Монахов рассмеялся:
– Сколько ему лет?
– Восемнадцать.
Монахов засмеялся еще искусственнее и сильнее.
Наталья обиделась:
– Ты ничего не понимаешь! Какое значение имеет возраст! Если хочешь знать, я его всего на четыре года старше. Это ты старик, инженерная душа. А нам нравится.
– Ого! – сказал Монахов. – Я старик?
– Сластолюбивый старик!
Ему вдруг стало скучно, тошно – его настигла кратность бытия: что-то уже было, будто слово в слово, миг в миг, свет тот же… что-то уже было из этого неповторимого. Ни краткой боли, ни короткой обиды – ничего не испытал Монахов, смертельно обижаясь. Он решительно поднялся, поджал губы, с чеканным профилем стал натягивать брюки.
– Ты что? – встрепенулась Наталья. – Ты куда? Ты что, обиделся? Ты же не обиделся, ты что, притворяешься? – точно подметила Наталья.
На эту ее точность Монахову ответить было нечем. Еще безмолвнее завершал он туалет. Он уже вошел в роль, и тем искреннее, чем притворнее.
– Монахов, милый, ну прости! Я не хотела. Я ничего не сказала. Стихи плохие, Монахов! Постой, куда ты! Я не буду. Я не знаю что… Монахов! Монахов, умоляю!
Монахов милостиво позволил себя обнять. Холодный, гордый.
– Монахов, не уходи! Не уходи, прошу!
А Монахову ведь и не к кому было уходить… Он перестал притворяться – и расплылся в счастливой улыбке.
– Не ушел! Не ушел! Ну что это на тебе какие-то тряпки? Ну снимай же! Монахов…
К ночи они вышли на обезлюдевшую темную улицу, и Монахов почувствовал себя на юге. Это чувство он знал и очень любил, как первый в сезоне огурец. Такое чувство, будто попарился и вышел: легко, тепло и уже вечер. После парилки, выйдя даже на мороз, Монахов всегда вспоминал юг. Нельзя сказать, чтобы сейчас он вспомнил о парилке и сопоставил.
– Юг – это юг, – сказал он, глубоко вздохнув.
Звезды усыпали небо, фонари уже погасли, однако было как-то светловато в этой полной ночи. Пахло костерком и каким-то первым сухим цветением. Здесь отцвела рыночная мимоза, готовил свои свечи каштан…
пропел Монахов и рассмеялся.
– Представляешь, “каштан – черемухой…”. Я так в детстве пел.
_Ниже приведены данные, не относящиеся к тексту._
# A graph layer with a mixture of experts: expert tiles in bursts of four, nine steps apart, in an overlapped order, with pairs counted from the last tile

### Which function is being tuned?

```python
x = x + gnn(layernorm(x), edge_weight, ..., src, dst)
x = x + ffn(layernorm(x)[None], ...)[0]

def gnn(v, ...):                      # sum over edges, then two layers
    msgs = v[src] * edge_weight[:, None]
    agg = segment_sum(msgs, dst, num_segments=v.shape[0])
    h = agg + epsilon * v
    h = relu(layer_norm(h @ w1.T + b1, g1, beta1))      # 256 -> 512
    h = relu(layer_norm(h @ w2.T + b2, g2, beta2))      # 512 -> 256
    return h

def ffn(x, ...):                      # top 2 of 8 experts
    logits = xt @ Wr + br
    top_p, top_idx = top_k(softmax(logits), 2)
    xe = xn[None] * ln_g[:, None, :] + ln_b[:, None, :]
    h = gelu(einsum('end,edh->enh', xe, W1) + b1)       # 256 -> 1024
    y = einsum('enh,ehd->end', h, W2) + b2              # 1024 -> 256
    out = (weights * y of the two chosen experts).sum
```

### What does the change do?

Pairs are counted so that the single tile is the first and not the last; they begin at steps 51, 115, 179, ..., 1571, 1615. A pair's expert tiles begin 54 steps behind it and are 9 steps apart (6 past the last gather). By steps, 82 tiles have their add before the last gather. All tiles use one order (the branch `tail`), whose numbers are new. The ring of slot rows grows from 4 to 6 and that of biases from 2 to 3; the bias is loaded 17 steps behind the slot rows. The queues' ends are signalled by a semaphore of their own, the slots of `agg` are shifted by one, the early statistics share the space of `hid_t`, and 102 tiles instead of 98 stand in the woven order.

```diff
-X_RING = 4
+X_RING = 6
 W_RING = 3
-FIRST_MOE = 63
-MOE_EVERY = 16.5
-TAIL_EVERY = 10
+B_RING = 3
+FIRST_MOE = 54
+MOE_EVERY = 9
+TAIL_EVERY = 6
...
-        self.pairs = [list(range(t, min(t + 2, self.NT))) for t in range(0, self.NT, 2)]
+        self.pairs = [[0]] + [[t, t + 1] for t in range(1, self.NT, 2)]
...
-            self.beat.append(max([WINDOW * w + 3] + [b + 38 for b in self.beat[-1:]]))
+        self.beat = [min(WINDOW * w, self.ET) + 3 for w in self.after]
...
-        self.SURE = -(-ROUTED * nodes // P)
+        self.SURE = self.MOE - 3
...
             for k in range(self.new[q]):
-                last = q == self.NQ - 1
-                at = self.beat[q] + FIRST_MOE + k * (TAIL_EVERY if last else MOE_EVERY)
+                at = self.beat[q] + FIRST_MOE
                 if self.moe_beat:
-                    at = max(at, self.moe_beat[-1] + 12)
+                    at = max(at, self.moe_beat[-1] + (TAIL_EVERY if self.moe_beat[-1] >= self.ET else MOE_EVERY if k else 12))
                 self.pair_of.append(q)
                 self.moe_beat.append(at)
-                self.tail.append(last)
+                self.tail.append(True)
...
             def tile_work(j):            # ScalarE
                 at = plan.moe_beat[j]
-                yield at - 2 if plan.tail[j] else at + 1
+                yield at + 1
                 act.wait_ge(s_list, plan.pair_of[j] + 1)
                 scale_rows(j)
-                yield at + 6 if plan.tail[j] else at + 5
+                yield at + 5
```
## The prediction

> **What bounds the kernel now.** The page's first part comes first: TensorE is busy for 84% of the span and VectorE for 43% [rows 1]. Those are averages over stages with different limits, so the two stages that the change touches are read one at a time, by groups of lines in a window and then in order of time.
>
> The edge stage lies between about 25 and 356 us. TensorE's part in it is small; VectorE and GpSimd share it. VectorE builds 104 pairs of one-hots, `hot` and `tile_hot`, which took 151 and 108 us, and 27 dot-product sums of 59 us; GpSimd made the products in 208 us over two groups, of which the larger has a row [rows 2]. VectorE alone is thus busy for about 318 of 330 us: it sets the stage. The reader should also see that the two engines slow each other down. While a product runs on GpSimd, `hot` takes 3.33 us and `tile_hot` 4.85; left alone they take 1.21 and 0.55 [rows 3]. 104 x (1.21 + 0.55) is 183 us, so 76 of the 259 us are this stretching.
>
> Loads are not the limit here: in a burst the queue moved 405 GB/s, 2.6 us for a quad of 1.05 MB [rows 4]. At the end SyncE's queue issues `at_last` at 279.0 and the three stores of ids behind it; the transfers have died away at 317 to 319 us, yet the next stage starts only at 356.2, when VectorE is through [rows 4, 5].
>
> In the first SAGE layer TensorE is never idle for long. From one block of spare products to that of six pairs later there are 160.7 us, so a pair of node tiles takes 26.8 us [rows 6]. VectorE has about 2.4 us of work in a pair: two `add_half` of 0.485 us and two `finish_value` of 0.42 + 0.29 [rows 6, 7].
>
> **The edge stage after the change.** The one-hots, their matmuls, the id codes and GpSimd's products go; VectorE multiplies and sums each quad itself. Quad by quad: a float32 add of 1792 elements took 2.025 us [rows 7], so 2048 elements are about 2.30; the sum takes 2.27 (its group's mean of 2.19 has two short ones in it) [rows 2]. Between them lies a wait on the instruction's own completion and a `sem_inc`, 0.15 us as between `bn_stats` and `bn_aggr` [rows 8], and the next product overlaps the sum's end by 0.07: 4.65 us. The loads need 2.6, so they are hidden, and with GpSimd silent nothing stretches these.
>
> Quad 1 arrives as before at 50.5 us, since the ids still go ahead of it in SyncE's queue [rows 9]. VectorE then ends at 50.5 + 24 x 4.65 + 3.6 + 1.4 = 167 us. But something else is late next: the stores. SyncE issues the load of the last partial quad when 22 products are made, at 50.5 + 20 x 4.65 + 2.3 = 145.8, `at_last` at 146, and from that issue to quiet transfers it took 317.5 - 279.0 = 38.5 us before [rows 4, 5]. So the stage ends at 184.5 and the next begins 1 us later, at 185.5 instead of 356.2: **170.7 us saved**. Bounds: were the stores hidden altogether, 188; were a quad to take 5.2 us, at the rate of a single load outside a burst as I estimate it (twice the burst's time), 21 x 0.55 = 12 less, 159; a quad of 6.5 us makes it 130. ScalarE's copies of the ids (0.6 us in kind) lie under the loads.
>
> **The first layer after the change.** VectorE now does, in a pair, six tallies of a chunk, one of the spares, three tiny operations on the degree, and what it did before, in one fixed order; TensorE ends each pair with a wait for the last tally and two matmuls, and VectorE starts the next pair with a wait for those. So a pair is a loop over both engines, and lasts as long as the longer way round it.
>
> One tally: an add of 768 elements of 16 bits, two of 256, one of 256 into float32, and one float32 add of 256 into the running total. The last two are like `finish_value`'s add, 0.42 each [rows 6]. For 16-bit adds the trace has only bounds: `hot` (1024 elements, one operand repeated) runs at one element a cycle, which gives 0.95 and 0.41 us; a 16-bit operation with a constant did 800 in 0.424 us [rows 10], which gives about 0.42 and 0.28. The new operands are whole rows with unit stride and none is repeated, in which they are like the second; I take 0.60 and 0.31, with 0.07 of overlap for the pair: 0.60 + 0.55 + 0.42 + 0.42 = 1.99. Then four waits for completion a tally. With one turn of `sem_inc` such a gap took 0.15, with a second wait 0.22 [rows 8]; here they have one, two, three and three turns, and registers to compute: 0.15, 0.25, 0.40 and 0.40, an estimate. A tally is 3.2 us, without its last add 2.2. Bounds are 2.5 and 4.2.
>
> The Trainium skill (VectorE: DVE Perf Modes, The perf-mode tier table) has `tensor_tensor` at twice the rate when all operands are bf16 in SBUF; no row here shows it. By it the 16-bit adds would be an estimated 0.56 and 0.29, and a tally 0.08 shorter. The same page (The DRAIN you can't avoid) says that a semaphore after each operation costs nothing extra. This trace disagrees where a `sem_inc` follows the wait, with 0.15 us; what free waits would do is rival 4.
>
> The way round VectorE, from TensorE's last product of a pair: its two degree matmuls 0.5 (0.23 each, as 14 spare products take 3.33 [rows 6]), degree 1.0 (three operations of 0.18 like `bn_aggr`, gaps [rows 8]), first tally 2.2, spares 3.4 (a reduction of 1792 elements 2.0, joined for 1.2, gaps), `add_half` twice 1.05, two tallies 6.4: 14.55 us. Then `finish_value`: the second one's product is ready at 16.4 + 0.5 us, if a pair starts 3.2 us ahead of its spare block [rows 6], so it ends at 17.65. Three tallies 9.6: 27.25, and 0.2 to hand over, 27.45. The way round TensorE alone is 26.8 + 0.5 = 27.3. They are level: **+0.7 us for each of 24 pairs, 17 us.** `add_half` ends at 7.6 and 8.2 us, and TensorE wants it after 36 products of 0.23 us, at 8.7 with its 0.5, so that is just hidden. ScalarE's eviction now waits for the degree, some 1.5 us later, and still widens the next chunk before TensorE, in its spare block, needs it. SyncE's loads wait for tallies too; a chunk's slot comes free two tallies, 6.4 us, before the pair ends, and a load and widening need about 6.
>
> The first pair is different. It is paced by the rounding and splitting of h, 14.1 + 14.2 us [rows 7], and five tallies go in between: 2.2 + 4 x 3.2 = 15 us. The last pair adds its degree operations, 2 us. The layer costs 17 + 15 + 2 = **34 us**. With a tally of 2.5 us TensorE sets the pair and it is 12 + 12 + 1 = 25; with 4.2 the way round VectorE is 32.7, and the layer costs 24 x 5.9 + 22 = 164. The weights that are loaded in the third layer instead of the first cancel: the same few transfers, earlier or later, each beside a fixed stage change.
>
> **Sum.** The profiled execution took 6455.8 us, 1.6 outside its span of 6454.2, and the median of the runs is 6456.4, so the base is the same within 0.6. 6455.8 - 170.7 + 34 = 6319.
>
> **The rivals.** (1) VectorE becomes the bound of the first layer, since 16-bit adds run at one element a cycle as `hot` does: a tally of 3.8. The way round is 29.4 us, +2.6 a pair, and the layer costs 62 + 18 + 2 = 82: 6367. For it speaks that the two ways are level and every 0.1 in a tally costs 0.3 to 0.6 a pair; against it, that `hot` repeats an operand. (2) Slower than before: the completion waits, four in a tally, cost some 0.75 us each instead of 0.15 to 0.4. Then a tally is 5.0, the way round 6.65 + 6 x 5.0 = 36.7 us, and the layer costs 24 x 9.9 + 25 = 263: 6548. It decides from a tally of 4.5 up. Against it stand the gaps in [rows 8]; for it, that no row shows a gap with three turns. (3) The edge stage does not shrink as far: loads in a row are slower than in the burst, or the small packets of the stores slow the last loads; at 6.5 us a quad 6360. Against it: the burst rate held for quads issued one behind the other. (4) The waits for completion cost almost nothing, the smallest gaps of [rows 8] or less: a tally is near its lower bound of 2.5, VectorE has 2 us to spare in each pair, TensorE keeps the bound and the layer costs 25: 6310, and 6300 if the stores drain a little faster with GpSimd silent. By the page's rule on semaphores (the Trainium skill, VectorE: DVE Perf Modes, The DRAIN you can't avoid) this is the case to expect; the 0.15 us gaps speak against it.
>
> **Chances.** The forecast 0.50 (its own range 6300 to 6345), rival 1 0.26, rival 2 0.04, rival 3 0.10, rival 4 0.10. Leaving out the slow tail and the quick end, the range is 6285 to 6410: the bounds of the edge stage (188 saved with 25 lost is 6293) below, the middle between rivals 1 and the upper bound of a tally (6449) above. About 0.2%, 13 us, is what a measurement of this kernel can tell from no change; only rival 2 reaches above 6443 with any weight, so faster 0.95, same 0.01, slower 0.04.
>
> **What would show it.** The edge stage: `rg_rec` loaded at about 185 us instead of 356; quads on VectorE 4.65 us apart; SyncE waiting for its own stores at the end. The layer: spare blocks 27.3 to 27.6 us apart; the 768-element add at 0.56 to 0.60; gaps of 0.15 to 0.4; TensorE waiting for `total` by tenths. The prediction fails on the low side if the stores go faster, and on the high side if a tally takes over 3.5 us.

Я ведь здесь был в детстве…
– Правда, влюбился? – Наталья счастливо чмокнула его в щеку.
Праздник не кончался. Девушка рядом и именно Наташа. Монахов чувствовал себя так юно! Он жалел, что давно забыл и не испытывал этого. Жизнь… Он чувствовал себя ровно так, как когда-то, на какой-то практике, в какой-то деревне, после танцев… Не молодым он себя все-таки почувствовал, а
– Слушай, а здесь парилка, в Ташкенте, есть? Здесь парятся?..
Ему только этого до полноты не хватало…
Такая пустая, полная ночь! И тут же – такое обилие запыхавшейся, подбежавшей вплотную жизни, в которую он почему-то сразу верит, что это жизнь, а не какие-то городские шумы: качнулась ветка, сорвалась птичка, прошелестела и осталась позади мысли, неузнанная и непойманная. Никогда он не узнает, о чем только что подумал: это наполняло его счастьем, он вдыхал этот согретый бензиновый воздух со следами запахов одеколонного цветения… Он ничего не видел, и это трепетное “ничего” – жило. А главное – пусто было…
– Наталья! – раздался голос из этой пустоты, и тут же, как привидение, возникла белая рубашка, прямо перед ним. Еще один отделился от ствола, третий, не проявляясь, маячил.
“Господи! как сейчас меня изобьют!..” – без страха подумал Монахов. Вернее, как молод был в нем этот страх, так все запрыгало, ухнуло вниз – такой прилив. Еще больше стало этого рассеянного света полной ночи – так светло! – еще полнее стала тишина и звонче шуршания…
– В чем дело? – грозно и уверенно подумал Монахов, но так сдавленно раздался этот голос, словно не из него. Никто его не услышал.
Бесконечность этого мгновения наконец завершилась.
– Ты, Зябликов? – тут же открыто и легко отозвалась Наталья и шагнула навстречу. Монахов чуть отстал, тактичный.